Data for the task:
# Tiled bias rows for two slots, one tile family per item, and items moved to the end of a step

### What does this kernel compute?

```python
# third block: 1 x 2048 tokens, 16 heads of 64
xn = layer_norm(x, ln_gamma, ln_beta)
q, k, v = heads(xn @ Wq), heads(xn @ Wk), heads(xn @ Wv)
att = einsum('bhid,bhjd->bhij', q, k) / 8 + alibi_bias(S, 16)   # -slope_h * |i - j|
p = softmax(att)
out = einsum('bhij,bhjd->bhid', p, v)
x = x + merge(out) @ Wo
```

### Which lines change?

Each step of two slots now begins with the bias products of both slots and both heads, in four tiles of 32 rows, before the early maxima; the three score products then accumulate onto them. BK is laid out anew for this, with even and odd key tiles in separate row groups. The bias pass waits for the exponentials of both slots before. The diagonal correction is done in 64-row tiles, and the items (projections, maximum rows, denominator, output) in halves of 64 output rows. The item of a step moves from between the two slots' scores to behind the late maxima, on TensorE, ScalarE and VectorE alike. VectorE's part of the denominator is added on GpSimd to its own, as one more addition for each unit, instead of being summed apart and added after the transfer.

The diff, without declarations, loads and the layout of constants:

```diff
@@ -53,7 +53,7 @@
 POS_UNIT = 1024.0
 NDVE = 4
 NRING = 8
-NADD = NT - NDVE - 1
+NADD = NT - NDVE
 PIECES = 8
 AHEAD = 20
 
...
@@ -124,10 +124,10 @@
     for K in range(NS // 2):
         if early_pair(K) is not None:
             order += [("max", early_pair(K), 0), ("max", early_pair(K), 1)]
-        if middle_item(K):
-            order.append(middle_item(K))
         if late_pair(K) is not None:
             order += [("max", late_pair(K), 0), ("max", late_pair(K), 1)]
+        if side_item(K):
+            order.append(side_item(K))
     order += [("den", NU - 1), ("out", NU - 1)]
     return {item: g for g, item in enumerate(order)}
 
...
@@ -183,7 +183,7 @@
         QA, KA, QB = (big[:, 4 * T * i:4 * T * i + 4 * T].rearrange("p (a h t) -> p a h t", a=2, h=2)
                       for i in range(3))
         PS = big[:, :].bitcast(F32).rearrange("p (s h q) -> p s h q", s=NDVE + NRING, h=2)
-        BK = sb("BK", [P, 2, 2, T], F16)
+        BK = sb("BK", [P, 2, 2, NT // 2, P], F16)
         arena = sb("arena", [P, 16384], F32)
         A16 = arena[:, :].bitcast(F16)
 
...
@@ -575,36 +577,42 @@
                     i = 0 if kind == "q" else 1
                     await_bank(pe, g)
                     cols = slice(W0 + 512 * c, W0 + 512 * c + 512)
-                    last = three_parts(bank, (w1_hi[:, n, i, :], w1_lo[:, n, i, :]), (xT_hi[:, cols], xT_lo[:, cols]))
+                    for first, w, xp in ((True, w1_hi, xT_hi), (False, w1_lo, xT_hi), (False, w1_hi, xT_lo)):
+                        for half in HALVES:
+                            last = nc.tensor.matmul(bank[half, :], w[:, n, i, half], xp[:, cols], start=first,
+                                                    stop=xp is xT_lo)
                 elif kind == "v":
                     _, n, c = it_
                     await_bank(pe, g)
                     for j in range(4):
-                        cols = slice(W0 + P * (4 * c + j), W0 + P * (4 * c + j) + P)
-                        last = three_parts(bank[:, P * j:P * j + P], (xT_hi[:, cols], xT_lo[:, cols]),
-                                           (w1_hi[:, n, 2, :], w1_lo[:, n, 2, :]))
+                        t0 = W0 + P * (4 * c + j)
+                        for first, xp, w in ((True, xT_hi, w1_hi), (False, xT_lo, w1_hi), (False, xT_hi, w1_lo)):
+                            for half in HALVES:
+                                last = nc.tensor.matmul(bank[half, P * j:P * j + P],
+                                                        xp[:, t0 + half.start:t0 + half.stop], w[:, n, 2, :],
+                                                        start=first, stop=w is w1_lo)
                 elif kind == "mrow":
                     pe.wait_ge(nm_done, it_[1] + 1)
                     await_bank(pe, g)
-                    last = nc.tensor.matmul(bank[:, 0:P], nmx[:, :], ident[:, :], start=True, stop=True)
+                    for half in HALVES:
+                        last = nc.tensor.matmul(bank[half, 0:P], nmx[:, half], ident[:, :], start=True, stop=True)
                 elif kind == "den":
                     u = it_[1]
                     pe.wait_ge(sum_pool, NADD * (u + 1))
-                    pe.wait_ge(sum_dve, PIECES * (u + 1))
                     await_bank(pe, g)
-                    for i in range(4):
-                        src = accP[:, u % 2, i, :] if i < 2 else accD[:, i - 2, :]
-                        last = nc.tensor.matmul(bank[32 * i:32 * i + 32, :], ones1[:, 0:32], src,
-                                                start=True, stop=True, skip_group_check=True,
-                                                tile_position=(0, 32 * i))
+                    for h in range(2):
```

Task to carry out: The entries above are to be output exactly as they appear.

Reply to the task:
# Tiled bias rows for two slots, one tile family per item, and items moved to the end of a step

### What does this kernel compute?

```python
# third block: 1 x 2048 tokens, 16 heads of 64
xn = layer_norm(x, ln_gamma, ln_beta)
q, k, v = heads(xn @ Wq), heads(xn @ Wk), heads(xn @ Wv)
att = einsum('bhid,bhjd->bhij', q, k) / 8 + alibi_bias(S, 16)   # -slope_h * |i - j|
p = softmax(att)
out = einsum('bhij,bhjd->bhid', p, v)
x = x + merge(out) @ Wo
```

### Which lines change?

Each step of two slots now begins with the bias products of both slots and both heads, in four tiles of 32 rows, before the early maxima; the three score products then accumulate onto them. BK is laid out anew for this, with even and odd key tiles in separate row groups. The bias pass waits for the exponentials of both slots before. The diagonal correction is done in 64-row tiles, and the items (projections, maximum rows, denominator, output) in halves of 64 output rows. The item of a step moves from between the two slots' scores to behind the late maxima, on TensorE, ScalarE and VectorE alike. VectorE's part of the denominator is added on GpSimd to its own, as one more addition for each unit, instead of being summed apart and added after the transfer.

The diff, without declarations, loads and the layout of constants:

```diff
@@ -53,7 +53,7 @@
 POS_UNIT = 1024.0
 NDVE = 4
 NRING = 8
-NADD = NT - NDVE - 1
+NADD = NT - NDVE
 PIECES = 8
 AHEAD = 20
 
...
@@ -124,10 +124,10 @@
     for K in range(NS // 2):
         if early_pair(K) is not None:
             order += [("max", early_pair(K), 0), ("max", early_pair(K), 1)]
-        if middle_item(K):
-            order.append(middle_item(K))
         if late_pair(K) is not None:
             order += [("max", late_pair(K), 0), ("max", late_pair(K), 1)]
+        if side_item(K):
+            order.append(side_item(K))
     order += [("den", NU - 1), ("out", NU - 1)]
     return {item: g for g, item in enumerate(order)}
 
...
@@ -183,7 +183,7 @@
         QA, KA, QB = (big[:, 4 * T * i:4 * T * i + 4 * T].rearrange("p (a h t) -> p a h t", a=2, h=2)
                       for i in range(3))
         PS = big[:, :].bitcast(F32).rearrange("p (s h q) -> p s h q", s=NDVE + NRING, h=2)
-        BK = sb("BK", [P, 2, 2, T], F16)
+        BK = sb("BK", [P, 2, 2, NT // 2, P], F16)
         arena = sb("arena", [P, 16384], F32)
         A16 = arena[:, :].bitcast(F16)
 
...
@@ -575,36 +577,42 @@
                     i = 0 if kind == "q" else 1
                     await_bank(pe, g)
                     cols = slice(W0 + 512 * c, W0 + 512 * c + 512)
-                    last = three_parts(bank, (w1_hi[:, n, i, :], w1_lo[:, n, i, :]), (xT_hi[:, cols], xT_lo[:, cols]))
+                    for first, w, xp in ((True, w1_hi, xT_hi), (False, w1_lo, xT_hi), (False, w1_hi, xT_lo)):
+                        for half in HALVES:
+                            last = nc.tensor.matmul(bank[half, :], w[:, n, i, half], xp[:, cols], start=first,
+                                                    stop=xp is xT_lo)
                 elif kind == "v":
                     _, n, c = it_
                     await_bank(pe, g)
                     for j in range(4):
-                        cols = slice(W0 + P * (4 * c + j), W0 + P * (4 * c + j) + P)
-                        last = three_parts(bank[:, P * j:P * j + P], (xT_hi[:, cols], xT_lo[:, cols]),
-                                           (w1_hi[:, n, 2, :], w1_lo[:, n, 2, :]))
+                        t0 = W0 + P * (4 * c + j)
+                        for first, xp, w in ((True, xT_hi, w1_hi), (False, xT_lo, w1_hi), (False, xT_hi, w1_lo)):
+                            for half in HALVES:
+                                last = nc.tensor.matmul(bank[half, P * j:P * j + P],
+                                                        xp[:, t0 + half.start:t0 + half.stop], w[:, n, 2, :],
+                                                        start=first, stop=w is w1_lo)
                 elif kind == "mrow":
                     pe.wait_ge(nm_done, it_[1] + 1)
                     await_bank(pe, g)
-                    last = nc.tensor.matmul(bank[:, 0:P], nmx[:, :], ident[:, :], start=True, stop=True)
+                    for half in HALVES:
+                        last = nc.tensor.matmul(bank[half, 0:P], nmx[:, half], ident[:, :], start=True, stop=True)
                 elif kind == "den":
                     u = it_[1]
                     pe.wait_ge(sum_pool, NADD * (u + 1))
-                    pe.wait_ge(sum_dve, PIECES * (u + 1))
                     await_bank(pe, g)
-                    for i in range(4):
-                        src = accP[:, u % 2, i, :] if i < 2 else accD[:, i - 2, :]
-                        last = nc.tensor.matmul(bank[32 * i:32 * i + 32, :], ones1[:, 0:32], src,
-                                                start=True, stop=True, skip_group_check=True,
-                                                tile_position=(0, 32 * i))
+                    for h in range(2):
```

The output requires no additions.